In the Carvedilol Post-Infarction Survival Control in LV Dysfunction (CAPRICORN) study, effect of carvedilol in patients who have had an acute myocardial infarction was investigated (Dargie 2001). Mean Left Ventricular Ejection Fraction (LVEF) was 32.8% and most of the patients were already treated with both ACE-inhibitors and diuretics. A 23% reduction in all-cause mortality was seen. This percentage in reduction is comparable with the results seen in the large trials on ACE-inhibitors after Acute Myocardial Infarction (AMI): SAVE (the Survival and Ventricular Enlargement trial), AIRE (the Acute Infarction Ramipril Efficacy study) and TRACE (the Trandolapril Cardiac Evaluation study) (Pfeffer et al 1992; Kober et al 1995). In spite of the result it is debated whether CAPRICORN was a positive or a negative study. The initial primary endpoint of this study was all-cause mortality. During the trial the steering committee noted that all-cause mortality was lower than expected, and they changed the primary endpoint to the combination of all-cause mortality and all-cause hospitalization. Eventually the original endpoint came out positive and the new endpoint was neutral. To regulatory authorities, CAPRICORN was therefore a negative study, to a general scientific interpretation there are no specific rules and many consider the trial positive.
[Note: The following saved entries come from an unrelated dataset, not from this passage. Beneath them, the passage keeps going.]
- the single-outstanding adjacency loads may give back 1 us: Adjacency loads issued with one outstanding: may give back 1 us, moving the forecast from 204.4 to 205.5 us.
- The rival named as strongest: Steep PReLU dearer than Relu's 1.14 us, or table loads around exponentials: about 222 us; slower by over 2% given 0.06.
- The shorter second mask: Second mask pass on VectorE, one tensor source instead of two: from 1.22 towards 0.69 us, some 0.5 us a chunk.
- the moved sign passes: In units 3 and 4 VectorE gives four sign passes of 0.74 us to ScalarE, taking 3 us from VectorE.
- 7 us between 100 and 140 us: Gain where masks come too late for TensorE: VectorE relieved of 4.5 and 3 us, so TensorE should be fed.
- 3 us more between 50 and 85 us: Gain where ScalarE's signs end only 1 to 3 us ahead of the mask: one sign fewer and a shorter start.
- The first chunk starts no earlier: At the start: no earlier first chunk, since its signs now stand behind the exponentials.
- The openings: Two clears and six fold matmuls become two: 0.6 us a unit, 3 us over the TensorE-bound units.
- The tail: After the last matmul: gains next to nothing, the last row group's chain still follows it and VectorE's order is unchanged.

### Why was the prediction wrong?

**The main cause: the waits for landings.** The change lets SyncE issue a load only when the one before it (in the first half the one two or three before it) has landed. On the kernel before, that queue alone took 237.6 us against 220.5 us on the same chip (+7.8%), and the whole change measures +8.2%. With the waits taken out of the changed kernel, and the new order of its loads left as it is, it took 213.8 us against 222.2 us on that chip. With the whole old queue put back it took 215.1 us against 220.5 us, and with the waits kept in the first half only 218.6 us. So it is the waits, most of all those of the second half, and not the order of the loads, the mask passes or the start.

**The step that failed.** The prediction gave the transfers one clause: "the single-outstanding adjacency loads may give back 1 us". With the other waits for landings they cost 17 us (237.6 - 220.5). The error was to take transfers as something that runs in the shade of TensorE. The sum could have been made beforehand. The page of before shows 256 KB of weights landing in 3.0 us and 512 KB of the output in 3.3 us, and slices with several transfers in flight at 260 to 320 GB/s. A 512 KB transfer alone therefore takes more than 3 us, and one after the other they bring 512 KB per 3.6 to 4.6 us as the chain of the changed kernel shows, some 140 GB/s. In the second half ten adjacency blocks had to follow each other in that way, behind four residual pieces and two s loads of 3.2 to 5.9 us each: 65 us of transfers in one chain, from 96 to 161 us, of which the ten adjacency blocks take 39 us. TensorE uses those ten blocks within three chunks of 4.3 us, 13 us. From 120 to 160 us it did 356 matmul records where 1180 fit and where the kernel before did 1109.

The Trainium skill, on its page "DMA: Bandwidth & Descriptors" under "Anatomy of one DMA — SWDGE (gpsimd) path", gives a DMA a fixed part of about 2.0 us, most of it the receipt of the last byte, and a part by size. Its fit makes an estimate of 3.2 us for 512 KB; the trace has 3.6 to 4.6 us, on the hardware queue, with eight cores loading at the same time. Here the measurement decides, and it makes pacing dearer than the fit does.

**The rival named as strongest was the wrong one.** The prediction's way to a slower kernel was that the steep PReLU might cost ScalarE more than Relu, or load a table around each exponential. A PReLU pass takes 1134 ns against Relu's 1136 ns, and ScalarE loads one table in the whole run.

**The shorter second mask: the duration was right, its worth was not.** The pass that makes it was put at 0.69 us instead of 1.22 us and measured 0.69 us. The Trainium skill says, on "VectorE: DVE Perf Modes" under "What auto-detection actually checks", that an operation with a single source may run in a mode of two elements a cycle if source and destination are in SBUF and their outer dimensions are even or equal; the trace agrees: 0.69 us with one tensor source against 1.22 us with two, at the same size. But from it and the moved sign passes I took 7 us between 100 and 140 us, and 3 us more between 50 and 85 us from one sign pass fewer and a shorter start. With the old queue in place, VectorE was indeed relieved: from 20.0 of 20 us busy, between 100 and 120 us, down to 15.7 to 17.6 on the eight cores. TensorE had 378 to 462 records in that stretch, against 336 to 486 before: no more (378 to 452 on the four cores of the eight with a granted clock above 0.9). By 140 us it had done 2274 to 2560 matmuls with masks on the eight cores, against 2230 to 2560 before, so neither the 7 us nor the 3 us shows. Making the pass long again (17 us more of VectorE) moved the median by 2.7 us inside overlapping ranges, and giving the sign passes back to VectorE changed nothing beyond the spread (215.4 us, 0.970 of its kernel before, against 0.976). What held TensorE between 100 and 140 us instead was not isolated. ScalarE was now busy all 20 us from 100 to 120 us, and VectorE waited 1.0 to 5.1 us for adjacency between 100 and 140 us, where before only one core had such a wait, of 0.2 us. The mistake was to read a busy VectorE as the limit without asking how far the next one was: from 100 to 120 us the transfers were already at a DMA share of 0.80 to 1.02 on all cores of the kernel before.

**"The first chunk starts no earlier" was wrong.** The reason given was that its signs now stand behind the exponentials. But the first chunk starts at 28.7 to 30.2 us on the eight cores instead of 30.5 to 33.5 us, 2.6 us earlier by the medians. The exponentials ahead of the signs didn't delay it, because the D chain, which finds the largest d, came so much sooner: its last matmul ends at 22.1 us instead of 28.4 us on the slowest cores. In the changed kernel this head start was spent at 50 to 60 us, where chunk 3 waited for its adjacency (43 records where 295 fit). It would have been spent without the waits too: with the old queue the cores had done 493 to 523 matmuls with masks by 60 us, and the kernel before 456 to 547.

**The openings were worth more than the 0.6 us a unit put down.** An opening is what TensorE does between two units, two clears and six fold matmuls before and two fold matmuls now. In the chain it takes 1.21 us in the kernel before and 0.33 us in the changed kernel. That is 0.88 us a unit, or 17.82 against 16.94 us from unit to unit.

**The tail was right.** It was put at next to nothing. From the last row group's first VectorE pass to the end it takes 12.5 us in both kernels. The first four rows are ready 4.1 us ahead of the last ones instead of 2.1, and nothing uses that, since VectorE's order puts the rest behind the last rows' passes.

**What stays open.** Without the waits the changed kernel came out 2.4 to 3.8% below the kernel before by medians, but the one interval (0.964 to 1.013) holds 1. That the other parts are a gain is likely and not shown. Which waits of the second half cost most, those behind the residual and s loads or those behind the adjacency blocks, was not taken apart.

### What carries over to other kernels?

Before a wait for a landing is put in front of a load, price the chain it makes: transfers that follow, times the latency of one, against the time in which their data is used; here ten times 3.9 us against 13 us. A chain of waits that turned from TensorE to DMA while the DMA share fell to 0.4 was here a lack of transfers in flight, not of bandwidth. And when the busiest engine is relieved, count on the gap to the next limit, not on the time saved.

As a net result it is widely accepted that beta-blocker therapy has substantial benefit to patients with heart failure, with, and without myocardial infarction. One of many important questions that remain is whether different beta-blockers have different value.
The first developed beta-blockers, the so-called first generation beta-blockers, was a non-specific beta-blocker that blocks both beta1- and beta2-adrenoceptors. Propranolol, the traditionally used first-generation beta-blocker, is not recommended for use in heart failure patients: it has not been tested. Metoprolol and bisoprolol belongs to the group of second generation beta-blockers with a specific beta1-blockade. The third-generation beta-blockers include carvedilol and bucindolol and have a non-selective beta-blocking effect on both beta1- as well as beta2adrenoceptors. Carvedilol further has an alpha-blocking effect which results in a vasodilating property. Bucindolol also has a vasodilating property. The reason for the vasodilating property of bucindolol has not clearly been demonstrated, but it may be because of an intrinsic sympatomimetic effect. In addition to the adrenergic blocking properties carvedilol it has an antioxidant effect and suppresses endothelin biosynthesis (Yue et al 1992; Ohlstein et al 1998; Lysko et al 2000; Arumanayagam et al 2001).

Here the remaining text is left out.